ASSIGNMENT
All lines below containing the string "True" are to be copied.

TASK INPUTS

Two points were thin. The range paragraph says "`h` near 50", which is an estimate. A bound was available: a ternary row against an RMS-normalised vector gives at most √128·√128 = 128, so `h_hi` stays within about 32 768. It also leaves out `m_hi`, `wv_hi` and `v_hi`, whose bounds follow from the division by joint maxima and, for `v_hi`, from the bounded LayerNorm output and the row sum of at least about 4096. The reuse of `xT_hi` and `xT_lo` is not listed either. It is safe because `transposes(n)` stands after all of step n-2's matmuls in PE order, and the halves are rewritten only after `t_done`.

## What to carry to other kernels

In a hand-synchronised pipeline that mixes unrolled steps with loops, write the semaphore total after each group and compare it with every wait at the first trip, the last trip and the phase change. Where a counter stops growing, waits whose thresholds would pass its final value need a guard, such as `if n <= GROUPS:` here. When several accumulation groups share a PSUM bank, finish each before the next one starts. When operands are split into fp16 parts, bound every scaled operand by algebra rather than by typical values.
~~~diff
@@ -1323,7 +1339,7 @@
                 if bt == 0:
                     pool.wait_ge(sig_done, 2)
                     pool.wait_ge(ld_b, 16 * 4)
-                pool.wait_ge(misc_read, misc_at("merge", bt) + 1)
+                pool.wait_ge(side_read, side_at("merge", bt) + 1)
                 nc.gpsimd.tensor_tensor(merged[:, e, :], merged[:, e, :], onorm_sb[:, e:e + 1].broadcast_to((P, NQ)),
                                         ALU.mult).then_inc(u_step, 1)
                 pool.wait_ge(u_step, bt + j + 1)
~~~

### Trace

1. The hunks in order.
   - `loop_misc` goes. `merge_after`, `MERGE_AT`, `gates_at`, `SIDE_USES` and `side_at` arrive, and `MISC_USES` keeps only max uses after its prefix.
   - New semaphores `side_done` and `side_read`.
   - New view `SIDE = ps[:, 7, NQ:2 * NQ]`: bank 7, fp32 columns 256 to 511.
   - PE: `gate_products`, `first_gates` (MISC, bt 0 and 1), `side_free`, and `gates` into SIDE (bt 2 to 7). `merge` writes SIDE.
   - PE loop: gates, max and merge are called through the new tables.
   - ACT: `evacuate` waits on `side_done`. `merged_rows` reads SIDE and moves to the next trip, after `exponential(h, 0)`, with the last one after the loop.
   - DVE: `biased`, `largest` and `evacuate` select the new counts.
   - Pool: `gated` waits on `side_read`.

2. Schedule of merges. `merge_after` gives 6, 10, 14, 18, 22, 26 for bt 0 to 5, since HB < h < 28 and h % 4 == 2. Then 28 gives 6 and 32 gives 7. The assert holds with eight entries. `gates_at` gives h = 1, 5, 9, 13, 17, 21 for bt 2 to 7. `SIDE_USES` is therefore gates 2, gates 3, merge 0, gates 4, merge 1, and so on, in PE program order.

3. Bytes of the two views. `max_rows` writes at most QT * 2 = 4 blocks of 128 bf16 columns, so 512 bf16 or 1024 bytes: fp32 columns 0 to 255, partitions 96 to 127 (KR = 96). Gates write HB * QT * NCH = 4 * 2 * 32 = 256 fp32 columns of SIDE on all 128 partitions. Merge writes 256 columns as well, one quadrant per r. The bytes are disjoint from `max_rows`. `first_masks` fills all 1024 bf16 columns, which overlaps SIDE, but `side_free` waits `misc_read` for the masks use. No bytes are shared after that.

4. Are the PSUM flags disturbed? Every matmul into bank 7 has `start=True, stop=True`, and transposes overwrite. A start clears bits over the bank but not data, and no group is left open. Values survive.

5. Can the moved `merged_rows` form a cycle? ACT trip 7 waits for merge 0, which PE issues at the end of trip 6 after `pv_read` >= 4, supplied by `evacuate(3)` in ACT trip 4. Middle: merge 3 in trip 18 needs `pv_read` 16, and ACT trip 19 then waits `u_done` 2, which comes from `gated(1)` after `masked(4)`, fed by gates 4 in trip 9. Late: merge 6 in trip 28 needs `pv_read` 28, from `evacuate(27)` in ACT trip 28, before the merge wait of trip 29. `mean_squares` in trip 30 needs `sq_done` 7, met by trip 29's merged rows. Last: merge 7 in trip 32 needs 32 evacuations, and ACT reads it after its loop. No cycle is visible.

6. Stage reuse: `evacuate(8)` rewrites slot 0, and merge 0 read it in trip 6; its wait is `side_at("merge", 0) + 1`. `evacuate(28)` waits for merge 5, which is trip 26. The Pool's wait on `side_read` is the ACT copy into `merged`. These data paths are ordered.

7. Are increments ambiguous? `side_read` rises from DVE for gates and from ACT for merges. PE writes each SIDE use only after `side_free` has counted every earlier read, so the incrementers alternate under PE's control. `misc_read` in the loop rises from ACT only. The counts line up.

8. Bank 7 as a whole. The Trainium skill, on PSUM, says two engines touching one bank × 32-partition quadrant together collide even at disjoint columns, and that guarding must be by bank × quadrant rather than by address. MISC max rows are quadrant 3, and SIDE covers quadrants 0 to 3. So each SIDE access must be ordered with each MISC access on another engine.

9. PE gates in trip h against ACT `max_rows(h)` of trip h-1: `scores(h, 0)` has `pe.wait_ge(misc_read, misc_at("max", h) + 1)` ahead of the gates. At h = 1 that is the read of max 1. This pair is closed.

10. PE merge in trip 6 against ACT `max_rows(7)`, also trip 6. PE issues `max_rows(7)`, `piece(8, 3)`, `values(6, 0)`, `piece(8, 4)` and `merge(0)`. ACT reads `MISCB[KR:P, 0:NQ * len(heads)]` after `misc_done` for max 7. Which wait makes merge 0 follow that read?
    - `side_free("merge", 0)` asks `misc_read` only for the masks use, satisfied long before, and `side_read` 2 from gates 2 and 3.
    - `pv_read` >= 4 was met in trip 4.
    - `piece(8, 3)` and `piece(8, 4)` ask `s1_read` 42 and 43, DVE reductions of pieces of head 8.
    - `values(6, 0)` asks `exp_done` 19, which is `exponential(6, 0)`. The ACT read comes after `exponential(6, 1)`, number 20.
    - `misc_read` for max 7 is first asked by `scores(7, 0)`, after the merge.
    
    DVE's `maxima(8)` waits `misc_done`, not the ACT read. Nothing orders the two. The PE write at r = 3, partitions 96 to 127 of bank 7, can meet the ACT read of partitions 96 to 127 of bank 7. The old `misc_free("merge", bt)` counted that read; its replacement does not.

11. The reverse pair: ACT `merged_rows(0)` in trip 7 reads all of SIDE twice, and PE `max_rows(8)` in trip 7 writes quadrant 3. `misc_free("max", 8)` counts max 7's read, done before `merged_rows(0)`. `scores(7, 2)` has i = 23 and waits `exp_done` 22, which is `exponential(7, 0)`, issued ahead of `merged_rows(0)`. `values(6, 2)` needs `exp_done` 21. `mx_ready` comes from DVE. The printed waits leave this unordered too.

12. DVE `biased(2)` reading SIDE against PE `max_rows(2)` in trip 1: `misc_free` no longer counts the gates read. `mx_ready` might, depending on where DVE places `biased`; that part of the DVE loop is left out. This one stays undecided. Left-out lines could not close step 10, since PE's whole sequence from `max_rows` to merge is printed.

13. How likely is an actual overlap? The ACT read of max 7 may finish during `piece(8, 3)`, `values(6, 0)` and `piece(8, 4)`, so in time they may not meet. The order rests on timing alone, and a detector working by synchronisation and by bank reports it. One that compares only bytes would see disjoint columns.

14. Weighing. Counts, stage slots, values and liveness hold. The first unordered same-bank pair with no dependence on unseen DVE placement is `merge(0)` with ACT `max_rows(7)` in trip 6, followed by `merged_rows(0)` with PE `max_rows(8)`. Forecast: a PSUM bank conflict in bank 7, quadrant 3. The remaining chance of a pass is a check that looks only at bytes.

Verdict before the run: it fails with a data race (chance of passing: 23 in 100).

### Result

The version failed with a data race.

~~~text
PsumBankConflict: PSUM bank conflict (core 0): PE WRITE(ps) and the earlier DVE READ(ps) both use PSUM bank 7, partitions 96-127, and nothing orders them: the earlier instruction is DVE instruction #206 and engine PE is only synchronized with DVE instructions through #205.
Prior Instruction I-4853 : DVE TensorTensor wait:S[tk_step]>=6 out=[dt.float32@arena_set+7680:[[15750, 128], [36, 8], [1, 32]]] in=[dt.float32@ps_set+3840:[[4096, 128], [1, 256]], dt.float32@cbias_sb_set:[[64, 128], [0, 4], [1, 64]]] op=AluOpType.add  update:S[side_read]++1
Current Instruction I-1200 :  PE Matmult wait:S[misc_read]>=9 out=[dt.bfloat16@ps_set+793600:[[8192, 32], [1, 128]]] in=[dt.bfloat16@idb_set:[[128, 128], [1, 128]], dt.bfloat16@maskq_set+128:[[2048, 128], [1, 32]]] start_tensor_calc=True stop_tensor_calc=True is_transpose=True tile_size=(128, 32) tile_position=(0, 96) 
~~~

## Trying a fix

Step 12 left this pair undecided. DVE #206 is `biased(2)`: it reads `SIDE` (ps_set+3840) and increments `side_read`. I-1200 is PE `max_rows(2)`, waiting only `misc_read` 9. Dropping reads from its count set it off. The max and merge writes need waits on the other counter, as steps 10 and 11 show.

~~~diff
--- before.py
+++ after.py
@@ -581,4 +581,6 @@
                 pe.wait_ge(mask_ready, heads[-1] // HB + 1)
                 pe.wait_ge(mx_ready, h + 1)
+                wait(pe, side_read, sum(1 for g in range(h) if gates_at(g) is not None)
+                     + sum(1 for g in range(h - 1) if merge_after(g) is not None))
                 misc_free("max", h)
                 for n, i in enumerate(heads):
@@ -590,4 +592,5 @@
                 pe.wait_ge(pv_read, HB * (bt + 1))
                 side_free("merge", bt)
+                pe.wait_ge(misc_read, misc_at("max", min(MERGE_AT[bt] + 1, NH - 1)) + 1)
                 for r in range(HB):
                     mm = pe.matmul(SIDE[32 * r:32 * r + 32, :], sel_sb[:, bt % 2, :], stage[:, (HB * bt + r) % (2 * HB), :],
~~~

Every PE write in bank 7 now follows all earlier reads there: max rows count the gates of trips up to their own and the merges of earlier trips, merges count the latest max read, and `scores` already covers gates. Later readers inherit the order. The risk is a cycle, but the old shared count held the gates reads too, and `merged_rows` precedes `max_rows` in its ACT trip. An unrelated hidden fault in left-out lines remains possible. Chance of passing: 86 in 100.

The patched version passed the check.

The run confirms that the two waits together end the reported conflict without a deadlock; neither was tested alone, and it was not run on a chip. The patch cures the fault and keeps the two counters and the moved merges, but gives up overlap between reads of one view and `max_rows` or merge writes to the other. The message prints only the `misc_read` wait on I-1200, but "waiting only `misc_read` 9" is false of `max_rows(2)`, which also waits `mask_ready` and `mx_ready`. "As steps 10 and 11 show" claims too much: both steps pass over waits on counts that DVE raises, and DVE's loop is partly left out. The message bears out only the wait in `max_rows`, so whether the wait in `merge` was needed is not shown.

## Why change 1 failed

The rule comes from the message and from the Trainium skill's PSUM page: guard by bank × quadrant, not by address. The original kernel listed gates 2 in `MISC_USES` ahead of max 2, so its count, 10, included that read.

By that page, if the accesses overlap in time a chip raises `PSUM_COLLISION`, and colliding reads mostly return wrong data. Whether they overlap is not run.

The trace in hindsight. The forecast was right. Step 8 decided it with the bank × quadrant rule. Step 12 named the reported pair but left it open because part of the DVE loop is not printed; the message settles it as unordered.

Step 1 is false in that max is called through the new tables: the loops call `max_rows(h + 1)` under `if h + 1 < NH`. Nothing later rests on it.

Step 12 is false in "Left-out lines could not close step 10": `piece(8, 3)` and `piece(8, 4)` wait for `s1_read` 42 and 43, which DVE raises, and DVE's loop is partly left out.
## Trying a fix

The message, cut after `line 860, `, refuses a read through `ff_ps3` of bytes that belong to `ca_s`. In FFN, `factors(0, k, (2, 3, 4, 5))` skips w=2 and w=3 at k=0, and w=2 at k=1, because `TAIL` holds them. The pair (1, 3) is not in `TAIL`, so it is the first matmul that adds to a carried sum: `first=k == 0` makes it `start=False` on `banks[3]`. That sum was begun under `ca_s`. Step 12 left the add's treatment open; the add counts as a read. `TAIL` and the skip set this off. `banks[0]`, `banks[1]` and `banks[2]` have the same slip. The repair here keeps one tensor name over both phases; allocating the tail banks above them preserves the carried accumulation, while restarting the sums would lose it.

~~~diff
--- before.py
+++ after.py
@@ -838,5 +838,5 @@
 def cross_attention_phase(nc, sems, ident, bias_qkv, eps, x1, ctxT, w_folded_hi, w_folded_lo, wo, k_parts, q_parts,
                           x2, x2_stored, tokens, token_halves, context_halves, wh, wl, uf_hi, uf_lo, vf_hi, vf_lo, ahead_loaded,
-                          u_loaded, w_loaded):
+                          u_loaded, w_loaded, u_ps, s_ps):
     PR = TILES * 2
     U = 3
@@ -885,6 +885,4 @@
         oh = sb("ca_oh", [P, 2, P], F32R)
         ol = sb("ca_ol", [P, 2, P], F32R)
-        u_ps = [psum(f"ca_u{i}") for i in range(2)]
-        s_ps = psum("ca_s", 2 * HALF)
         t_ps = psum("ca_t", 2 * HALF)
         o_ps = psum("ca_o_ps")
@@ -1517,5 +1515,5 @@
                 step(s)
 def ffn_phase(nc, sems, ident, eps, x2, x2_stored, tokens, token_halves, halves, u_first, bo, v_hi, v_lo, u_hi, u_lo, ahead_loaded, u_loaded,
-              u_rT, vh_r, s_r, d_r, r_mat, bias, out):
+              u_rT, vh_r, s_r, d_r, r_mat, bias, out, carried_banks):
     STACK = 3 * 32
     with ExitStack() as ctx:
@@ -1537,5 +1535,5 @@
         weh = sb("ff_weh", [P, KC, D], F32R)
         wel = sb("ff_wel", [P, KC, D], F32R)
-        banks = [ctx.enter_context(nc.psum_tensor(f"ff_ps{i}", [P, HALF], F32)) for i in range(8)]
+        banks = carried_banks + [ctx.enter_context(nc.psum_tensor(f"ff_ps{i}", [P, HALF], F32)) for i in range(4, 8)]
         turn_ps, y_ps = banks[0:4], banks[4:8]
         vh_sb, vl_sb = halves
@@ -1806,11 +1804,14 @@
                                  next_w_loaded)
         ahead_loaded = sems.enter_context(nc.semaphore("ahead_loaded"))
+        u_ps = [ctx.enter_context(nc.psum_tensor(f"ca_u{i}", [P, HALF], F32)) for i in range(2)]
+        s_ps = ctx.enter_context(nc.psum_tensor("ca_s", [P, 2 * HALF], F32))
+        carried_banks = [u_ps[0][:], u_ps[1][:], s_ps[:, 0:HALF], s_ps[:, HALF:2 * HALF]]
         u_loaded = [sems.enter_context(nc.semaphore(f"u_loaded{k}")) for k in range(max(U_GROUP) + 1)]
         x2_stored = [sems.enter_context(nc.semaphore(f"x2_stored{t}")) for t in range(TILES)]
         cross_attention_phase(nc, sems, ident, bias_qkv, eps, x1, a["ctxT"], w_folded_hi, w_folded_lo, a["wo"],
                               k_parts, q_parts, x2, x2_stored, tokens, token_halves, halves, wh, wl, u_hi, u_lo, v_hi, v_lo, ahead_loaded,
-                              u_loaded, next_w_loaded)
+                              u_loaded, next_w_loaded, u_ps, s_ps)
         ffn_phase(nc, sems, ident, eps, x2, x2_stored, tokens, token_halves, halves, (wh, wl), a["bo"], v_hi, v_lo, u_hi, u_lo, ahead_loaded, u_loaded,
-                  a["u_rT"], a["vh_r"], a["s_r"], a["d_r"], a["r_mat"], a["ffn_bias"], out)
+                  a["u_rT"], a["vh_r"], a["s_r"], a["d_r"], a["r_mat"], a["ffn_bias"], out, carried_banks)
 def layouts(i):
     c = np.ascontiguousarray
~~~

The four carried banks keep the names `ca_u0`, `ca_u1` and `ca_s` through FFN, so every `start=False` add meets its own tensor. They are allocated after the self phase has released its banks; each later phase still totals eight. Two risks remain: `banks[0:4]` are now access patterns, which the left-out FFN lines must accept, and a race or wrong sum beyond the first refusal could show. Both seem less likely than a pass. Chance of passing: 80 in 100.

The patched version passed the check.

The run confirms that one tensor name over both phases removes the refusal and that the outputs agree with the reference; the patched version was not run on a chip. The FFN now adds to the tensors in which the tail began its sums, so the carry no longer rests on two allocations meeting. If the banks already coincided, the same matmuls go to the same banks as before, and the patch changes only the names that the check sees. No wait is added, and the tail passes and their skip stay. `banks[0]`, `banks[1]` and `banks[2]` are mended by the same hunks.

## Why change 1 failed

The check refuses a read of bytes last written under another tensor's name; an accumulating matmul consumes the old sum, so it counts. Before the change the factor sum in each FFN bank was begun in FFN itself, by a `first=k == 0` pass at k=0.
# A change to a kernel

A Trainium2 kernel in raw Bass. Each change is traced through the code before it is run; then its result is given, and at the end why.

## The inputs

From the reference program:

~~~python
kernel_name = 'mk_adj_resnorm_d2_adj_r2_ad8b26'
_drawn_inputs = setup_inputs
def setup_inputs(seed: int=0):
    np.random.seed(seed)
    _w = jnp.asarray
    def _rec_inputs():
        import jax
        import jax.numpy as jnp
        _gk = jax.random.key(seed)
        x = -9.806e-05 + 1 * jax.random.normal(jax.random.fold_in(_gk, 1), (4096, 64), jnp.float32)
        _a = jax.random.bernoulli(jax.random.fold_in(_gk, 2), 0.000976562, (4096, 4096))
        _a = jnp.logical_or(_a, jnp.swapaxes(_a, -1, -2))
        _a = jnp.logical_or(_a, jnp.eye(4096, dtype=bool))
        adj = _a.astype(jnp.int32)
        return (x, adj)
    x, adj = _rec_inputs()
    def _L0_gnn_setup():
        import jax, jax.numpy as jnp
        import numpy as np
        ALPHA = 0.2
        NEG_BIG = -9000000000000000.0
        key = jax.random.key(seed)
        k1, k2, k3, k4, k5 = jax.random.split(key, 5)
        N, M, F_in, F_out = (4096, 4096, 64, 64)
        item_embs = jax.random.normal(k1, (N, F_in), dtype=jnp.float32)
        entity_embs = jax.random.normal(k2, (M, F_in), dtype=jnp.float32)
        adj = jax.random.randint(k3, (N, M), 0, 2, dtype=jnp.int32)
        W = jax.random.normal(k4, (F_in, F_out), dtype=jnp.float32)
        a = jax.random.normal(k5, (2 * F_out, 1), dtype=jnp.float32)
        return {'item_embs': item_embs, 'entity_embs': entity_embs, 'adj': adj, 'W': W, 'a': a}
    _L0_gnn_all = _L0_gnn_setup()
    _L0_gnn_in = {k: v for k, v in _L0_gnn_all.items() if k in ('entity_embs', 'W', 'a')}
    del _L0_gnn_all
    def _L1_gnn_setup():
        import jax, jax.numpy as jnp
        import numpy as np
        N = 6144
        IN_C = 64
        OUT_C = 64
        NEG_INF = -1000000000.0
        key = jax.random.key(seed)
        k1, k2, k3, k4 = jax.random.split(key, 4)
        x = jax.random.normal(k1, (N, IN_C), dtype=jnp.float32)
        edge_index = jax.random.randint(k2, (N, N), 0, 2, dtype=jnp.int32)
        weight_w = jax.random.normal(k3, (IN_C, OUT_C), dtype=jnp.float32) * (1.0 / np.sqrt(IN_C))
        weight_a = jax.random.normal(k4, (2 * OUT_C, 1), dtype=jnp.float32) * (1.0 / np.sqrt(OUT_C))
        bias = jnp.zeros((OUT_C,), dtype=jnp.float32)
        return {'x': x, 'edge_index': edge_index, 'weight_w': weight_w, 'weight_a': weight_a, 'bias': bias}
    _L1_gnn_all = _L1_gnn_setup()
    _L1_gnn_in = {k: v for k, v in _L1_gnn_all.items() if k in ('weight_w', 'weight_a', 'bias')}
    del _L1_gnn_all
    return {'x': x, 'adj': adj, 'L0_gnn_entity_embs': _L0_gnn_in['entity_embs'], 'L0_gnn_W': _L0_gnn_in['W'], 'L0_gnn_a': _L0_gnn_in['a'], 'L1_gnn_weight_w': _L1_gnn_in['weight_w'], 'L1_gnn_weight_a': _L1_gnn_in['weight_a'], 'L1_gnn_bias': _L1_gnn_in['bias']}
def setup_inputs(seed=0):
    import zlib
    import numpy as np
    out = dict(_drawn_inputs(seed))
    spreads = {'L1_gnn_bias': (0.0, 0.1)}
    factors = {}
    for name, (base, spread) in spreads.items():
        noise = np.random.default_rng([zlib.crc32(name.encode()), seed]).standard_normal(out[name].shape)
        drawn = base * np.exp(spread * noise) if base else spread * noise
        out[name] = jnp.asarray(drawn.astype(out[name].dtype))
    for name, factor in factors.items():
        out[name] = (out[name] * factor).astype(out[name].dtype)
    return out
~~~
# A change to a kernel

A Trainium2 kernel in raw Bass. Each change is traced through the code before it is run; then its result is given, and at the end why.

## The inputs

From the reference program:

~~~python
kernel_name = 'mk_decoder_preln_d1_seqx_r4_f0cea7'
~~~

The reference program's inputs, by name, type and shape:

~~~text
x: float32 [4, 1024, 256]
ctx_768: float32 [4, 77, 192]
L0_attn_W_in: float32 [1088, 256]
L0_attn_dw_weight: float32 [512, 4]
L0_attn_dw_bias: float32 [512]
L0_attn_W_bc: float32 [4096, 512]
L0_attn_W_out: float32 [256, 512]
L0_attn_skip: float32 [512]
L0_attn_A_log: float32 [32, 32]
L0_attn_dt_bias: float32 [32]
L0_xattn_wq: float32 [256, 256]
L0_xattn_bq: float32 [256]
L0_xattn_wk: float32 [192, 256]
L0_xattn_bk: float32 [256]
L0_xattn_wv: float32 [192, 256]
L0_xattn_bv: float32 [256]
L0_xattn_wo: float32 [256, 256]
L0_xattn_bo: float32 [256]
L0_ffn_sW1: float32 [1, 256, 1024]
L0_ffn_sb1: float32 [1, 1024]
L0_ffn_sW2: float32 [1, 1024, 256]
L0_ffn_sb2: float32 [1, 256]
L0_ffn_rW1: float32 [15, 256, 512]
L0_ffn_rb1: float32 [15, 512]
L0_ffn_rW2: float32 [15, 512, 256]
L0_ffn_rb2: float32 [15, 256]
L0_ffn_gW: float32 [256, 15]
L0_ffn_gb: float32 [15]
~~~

SOLUTION TO THIS PROBLEM
4. Are the PSUM flags disturbed? Every matmul into bank 7 has `start=True, stop=True`, and transposes overwrite. A start clears bits over the bank but not data, and no group is left open. Values survive.
Current Instruction I-1200 :  PE Matmult wait:S[misc_read]>=9 out=[dt.bfloat16@ps_set+793600:[[8192, 32], [1, 128]]] in=[dt.bfloat16@idb_set:[[128, 128], [1, 128]], dt.bfloat16@maskq_set+128:[[2048, 128], [1, 32]]] start_tensor_calc=True stop_tensor_calc=True is_transpose=True tile_size=(128, 32) tile_position=(0, 96) 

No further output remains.